In unseren Daten können wir außer dem Schwierigkeitsgrad der Fälle keinen Parameter finden, der die unterschiedliche Nutzungshäufigkeit der Trainingsfälle erklärt. Neben möglicherweise unterschiedlichem Interesse der Studierenden an den Fächern ist eine naheliegende Hypothese, dass die Fälle umso häufiger bearbeitet werden, je höher ihre wahrgenommene Prüfungsrelevanz ist. Dies würde auch erklären, warum zu schwierige Fälle seltener durchgespielt werden, wenn die Vermutung stimmt, dass das ein Indiz für eine reduzierte Übereinstimmung zwischen Fallinhalt und Vorlesungsinhalt und damit auch Prüfungsinhalt ist. Die wahrgenommene Klausurrelevanz kann wiederum von unterschiedlichen Faktoren abhängen, z.B. davon, wie stark die Dozenten, ggf. auch Kommilitonen, das Lösen von Trainingsfällen als Vorbereitung für die Klausur empfehlen, wie gut die oben angesprochene Kongruenz von Vorlesungs-, Prüfungs- und Fallinhalten ist, welche Lernalternativen die Studierenden haben und wie attraktiv diese sind, wie gut sich verschiedene Lernalternativen ergänzen, wie stark die Fächer für das Studium gewichtet werden, welche generellen Lern- und Prüfungsvorbereitungsstrategien Studierende haben usw. Eine genauere Untersuchung dieser möglichen Faktoren und des Zusammengangs mit Eigenschaften der Trainingsfälle wäre sehr interessant, aber würden den Rahmen dieser Arbeit sprengen. Dazu müssten sehr viel mehr Daten zum Lern- und Prüfungsvorbereitungsverhalten der Studierenden erhoben werden.
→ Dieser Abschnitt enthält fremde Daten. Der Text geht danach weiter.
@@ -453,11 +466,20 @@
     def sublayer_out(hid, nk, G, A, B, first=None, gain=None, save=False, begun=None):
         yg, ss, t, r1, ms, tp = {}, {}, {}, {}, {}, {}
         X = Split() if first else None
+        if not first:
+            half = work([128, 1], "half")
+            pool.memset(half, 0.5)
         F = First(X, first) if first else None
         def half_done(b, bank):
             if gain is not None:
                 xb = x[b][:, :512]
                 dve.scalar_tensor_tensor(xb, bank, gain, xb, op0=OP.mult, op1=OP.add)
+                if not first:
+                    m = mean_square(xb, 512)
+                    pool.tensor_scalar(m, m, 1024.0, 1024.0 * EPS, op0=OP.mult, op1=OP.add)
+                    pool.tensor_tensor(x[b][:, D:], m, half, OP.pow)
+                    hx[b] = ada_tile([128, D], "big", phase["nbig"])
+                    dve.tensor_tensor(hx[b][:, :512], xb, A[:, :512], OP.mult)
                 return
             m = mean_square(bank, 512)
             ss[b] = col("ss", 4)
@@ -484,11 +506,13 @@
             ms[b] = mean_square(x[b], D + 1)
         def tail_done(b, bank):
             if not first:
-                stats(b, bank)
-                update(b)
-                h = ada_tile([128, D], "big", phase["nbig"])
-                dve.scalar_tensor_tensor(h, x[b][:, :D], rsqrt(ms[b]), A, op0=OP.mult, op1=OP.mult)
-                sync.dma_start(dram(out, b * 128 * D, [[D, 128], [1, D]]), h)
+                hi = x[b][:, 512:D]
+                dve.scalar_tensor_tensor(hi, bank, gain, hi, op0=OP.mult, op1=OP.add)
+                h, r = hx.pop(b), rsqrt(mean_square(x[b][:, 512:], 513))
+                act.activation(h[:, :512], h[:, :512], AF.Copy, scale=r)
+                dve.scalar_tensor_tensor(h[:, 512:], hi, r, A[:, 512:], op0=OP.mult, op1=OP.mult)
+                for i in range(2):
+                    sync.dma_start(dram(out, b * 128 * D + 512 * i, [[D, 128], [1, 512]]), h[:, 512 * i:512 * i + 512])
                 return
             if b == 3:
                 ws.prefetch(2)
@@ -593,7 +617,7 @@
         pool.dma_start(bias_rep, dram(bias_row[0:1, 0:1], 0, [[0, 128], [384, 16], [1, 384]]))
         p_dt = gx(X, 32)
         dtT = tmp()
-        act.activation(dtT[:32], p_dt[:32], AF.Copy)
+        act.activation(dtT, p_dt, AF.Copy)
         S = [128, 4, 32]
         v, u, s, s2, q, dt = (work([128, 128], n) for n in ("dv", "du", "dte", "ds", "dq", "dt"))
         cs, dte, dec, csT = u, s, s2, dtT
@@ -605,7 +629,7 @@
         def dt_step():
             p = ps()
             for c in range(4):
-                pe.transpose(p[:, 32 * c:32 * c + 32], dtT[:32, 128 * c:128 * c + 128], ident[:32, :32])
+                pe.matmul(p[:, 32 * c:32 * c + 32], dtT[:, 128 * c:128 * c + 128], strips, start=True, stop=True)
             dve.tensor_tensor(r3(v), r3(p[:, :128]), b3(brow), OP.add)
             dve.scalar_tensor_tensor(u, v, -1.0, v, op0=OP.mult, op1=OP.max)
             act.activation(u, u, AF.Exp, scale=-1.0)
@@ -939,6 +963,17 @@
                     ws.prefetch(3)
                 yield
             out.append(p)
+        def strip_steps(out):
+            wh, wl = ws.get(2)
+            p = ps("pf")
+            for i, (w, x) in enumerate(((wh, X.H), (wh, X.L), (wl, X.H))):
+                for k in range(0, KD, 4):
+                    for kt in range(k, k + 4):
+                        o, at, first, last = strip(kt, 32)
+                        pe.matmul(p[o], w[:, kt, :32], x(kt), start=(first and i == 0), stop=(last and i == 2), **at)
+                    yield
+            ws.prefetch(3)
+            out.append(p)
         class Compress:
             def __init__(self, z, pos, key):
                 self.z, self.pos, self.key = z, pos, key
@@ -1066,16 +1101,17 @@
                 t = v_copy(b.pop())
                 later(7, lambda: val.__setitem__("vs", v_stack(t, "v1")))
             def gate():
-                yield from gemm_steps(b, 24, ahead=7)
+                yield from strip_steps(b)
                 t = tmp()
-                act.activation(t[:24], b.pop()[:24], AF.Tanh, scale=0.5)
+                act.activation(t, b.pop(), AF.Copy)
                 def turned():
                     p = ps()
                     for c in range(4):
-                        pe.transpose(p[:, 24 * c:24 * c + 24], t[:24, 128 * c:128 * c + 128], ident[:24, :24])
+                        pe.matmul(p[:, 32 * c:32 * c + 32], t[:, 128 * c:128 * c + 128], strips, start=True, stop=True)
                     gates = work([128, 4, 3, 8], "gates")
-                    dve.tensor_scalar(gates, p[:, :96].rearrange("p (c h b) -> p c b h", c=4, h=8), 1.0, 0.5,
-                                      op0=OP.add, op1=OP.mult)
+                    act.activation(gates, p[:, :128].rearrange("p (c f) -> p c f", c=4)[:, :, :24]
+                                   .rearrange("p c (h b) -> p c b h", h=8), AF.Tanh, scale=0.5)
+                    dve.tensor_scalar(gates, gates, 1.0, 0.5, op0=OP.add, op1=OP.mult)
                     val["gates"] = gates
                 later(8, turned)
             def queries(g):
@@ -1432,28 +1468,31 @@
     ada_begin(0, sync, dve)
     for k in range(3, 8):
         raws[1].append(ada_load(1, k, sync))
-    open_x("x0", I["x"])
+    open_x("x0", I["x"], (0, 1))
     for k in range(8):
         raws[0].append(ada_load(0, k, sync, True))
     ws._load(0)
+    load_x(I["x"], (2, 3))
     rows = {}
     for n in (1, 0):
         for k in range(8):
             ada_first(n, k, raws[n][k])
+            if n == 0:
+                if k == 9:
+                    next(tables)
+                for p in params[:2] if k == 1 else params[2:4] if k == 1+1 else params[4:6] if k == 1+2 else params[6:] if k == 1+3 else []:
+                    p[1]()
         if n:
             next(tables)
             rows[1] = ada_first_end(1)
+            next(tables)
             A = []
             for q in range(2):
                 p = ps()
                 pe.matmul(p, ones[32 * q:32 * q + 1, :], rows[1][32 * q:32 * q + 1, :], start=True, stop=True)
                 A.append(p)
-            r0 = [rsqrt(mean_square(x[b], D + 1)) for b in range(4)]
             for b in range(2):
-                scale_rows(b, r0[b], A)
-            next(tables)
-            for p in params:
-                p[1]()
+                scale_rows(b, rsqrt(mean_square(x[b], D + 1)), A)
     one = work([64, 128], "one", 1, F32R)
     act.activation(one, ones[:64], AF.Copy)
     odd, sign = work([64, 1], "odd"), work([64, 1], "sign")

Zusammenfassend lässt sich feststellen, dass es nicht reicht, den Studierenden einfach bedienbare und qualitativ gute Trainingsfälle anzubieten, um eine hohe Nutzungsrate zu erreichen. Trainingsfälle werden hauptsächlich kurz vor der Klausur bearbeitet, daher scheint die wahrgenommene Klausurrelevanz entscheidend für die Nutzungsrate zu sein.


Interessenkonflikt

Die Autoren erklären, dass sie keine Interessenskonflikte in Zusammenhang mit diesem Artikel haben.